**What you have to do:** Please copy the lines below exactly, from the first one through the line showing "NBODY = NG // 8".

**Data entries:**
****
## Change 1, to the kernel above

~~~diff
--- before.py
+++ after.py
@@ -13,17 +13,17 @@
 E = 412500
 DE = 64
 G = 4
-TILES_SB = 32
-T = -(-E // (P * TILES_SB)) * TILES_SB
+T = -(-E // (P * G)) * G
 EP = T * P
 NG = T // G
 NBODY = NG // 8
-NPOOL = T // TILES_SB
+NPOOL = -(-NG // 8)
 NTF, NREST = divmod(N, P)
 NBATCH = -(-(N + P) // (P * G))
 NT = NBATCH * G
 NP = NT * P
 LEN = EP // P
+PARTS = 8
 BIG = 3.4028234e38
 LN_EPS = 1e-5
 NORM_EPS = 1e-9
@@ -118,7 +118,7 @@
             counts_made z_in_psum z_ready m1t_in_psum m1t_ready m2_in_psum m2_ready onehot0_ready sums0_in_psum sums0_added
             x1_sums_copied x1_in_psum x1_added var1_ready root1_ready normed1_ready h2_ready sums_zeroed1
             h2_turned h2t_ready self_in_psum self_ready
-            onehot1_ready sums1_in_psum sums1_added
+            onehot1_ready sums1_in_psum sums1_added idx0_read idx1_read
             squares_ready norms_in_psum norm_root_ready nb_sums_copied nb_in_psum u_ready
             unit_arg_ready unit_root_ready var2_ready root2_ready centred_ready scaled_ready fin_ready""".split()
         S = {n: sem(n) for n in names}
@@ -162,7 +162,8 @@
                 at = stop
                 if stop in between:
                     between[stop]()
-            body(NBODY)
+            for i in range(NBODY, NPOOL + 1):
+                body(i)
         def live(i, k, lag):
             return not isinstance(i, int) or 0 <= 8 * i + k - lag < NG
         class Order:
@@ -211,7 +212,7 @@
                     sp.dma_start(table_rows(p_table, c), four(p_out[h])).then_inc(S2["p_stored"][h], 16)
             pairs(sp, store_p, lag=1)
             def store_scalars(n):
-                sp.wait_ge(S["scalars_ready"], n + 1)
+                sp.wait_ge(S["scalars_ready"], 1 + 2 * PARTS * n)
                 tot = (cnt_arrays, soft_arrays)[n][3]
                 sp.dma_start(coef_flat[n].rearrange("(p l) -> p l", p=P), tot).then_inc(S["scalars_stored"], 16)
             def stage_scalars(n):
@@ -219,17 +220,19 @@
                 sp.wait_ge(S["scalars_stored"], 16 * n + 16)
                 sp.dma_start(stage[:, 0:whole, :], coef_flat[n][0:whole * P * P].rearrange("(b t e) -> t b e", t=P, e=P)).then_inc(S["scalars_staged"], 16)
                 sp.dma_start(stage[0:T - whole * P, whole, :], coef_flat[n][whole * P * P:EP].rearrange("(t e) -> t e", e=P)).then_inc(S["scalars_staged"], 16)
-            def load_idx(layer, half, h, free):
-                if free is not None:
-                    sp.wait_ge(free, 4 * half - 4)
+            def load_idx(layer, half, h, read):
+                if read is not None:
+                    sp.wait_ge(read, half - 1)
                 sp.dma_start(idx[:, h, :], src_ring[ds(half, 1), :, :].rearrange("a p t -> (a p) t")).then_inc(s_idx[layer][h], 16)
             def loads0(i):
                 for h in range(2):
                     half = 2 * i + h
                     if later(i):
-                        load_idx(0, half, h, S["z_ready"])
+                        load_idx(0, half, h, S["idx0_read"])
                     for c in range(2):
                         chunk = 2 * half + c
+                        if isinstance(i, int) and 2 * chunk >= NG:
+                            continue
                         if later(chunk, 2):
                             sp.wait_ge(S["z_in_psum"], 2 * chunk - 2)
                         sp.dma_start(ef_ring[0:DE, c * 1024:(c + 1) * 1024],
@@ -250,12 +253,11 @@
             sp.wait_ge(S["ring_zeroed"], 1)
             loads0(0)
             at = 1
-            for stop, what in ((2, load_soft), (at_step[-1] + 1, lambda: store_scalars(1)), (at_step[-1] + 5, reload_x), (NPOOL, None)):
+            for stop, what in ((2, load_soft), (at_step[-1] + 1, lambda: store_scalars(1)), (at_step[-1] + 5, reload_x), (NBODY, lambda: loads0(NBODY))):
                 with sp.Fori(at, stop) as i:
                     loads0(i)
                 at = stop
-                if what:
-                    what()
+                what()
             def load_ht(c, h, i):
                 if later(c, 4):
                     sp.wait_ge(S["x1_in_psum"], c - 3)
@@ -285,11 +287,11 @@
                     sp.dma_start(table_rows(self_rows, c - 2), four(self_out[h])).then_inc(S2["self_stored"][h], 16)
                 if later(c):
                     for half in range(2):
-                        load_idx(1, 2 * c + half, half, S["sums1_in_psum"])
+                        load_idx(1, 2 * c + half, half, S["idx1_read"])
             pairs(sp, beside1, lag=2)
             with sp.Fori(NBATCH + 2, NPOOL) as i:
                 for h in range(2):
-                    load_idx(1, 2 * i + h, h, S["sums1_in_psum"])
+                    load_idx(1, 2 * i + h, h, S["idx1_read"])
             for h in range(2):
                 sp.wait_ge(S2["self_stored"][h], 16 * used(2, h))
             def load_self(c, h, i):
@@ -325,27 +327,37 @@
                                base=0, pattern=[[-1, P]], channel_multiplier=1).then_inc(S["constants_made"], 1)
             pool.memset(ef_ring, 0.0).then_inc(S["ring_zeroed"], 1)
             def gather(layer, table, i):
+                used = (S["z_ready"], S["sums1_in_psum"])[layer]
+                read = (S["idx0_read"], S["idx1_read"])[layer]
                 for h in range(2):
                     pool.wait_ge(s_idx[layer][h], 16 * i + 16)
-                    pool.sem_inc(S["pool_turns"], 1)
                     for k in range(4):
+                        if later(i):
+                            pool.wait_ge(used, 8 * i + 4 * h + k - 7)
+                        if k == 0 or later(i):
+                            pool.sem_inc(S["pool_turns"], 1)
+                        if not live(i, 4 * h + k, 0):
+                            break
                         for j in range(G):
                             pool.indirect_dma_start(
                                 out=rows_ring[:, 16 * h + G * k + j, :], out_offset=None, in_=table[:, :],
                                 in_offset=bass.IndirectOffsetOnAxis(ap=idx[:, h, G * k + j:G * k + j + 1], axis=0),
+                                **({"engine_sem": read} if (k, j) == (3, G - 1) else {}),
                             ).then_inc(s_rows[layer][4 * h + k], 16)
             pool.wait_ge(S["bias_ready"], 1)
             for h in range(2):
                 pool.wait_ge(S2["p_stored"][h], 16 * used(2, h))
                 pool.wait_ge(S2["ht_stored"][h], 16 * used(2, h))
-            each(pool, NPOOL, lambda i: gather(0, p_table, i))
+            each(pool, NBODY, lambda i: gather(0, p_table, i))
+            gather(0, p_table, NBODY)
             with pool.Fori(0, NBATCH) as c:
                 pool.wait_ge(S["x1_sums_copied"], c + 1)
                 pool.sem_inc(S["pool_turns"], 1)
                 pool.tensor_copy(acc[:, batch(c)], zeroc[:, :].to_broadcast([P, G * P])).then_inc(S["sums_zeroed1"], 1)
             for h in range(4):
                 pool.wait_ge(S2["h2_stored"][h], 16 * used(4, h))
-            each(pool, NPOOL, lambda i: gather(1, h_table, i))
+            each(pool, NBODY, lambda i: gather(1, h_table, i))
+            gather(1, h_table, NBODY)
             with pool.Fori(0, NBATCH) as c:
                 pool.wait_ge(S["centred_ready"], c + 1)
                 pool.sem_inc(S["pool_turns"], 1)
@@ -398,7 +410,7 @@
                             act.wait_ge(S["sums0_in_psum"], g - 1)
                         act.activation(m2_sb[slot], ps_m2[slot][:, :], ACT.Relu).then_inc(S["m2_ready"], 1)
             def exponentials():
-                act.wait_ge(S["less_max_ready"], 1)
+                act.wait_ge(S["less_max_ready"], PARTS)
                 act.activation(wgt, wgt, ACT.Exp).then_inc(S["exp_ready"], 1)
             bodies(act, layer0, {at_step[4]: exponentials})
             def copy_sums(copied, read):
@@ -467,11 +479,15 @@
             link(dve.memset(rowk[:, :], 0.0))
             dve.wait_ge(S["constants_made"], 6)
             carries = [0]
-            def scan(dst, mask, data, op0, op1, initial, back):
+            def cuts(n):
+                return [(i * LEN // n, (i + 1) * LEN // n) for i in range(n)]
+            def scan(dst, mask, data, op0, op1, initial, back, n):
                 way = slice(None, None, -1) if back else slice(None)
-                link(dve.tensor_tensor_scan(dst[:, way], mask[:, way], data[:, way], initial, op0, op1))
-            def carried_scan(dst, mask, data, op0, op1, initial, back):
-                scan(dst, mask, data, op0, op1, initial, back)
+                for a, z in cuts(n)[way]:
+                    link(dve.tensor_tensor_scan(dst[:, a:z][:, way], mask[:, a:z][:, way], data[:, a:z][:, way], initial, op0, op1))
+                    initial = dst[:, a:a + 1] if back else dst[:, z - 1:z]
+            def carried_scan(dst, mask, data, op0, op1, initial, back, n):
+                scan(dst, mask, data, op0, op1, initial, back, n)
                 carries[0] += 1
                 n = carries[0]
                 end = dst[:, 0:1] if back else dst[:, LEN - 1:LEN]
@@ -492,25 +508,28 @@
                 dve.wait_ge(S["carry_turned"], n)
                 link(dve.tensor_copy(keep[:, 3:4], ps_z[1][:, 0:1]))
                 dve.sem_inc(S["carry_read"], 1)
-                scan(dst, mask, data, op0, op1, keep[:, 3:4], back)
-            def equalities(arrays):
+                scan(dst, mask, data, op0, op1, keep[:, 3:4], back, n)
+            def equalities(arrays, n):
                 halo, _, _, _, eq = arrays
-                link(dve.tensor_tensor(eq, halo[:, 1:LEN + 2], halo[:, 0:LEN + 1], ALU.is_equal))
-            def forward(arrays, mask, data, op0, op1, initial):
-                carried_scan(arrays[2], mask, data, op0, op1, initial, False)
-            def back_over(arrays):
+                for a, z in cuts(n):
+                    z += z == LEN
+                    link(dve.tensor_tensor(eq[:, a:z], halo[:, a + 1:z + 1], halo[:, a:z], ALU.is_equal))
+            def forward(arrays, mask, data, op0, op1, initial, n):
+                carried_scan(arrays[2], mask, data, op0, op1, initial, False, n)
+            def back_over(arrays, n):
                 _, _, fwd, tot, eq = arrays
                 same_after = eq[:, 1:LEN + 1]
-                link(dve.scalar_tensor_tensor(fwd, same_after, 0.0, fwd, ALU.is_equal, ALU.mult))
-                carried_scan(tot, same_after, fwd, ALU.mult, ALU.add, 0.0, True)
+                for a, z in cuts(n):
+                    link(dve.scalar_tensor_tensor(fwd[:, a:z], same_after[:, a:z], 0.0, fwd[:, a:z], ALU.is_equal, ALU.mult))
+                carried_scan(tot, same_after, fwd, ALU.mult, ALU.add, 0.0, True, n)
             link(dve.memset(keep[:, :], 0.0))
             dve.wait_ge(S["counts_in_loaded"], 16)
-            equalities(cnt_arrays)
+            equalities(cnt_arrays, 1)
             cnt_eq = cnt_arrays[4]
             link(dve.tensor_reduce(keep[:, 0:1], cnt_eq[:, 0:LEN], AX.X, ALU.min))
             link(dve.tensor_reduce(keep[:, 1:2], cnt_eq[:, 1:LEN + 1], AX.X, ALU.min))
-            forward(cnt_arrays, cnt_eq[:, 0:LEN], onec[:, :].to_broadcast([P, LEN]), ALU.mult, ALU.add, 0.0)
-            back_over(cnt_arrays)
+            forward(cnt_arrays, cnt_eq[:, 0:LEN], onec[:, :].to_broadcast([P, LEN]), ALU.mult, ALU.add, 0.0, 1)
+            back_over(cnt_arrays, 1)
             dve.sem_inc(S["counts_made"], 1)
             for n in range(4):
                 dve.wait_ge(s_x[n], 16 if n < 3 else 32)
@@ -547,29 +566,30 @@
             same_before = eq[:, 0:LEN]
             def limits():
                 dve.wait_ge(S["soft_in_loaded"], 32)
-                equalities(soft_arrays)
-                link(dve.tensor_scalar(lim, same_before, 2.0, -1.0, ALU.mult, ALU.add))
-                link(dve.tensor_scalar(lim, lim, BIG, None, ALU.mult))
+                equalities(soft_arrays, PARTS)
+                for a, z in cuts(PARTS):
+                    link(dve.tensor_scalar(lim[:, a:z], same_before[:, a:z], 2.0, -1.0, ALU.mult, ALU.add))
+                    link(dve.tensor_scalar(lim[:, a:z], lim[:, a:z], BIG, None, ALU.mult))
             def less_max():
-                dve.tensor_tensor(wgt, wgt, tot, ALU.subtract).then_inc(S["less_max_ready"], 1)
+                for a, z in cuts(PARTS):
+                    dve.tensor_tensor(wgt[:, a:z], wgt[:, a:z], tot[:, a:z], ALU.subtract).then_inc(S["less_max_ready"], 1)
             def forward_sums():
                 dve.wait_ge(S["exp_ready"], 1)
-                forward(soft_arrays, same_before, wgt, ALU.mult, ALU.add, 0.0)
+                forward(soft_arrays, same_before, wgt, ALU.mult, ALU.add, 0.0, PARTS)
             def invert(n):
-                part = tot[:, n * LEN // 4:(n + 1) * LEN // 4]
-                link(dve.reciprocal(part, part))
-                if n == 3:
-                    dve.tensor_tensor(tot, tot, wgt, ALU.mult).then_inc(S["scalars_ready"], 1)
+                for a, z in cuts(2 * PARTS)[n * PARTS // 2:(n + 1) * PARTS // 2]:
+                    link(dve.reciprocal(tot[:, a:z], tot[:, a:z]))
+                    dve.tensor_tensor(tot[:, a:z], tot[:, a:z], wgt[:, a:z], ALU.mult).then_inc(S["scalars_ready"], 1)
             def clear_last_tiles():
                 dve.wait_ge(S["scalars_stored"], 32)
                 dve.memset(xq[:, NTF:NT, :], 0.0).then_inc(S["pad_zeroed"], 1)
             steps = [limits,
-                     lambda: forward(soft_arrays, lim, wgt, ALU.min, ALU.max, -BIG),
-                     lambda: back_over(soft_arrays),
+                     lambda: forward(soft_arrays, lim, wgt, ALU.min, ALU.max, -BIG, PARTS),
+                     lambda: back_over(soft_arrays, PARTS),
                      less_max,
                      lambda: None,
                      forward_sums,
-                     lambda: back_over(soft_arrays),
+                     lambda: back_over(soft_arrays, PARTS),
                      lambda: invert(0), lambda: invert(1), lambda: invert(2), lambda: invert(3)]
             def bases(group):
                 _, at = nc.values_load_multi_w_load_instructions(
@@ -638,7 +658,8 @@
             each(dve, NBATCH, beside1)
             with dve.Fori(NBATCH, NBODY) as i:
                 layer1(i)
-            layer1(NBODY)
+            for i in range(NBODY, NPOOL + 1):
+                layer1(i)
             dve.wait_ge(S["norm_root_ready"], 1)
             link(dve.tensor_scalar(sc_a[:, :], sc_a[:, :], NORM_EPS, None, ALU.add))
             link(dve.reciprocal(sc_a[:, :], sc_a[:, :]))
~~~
****
**Output below:**
## Change 1, to the kernel above

~~~diff
--- before.py
+++ after.py
@@ -13,17 +13,17 @@
 E = 412500
 DE = 64
 G = 4
-TILES_SB = 32
-T = -(-E // (P * TILES_SB)) * TILES_SB
+T = -(-E // (P * G)) * G
 EP = T * P
 NG = T // G
 NBODY = NG // 8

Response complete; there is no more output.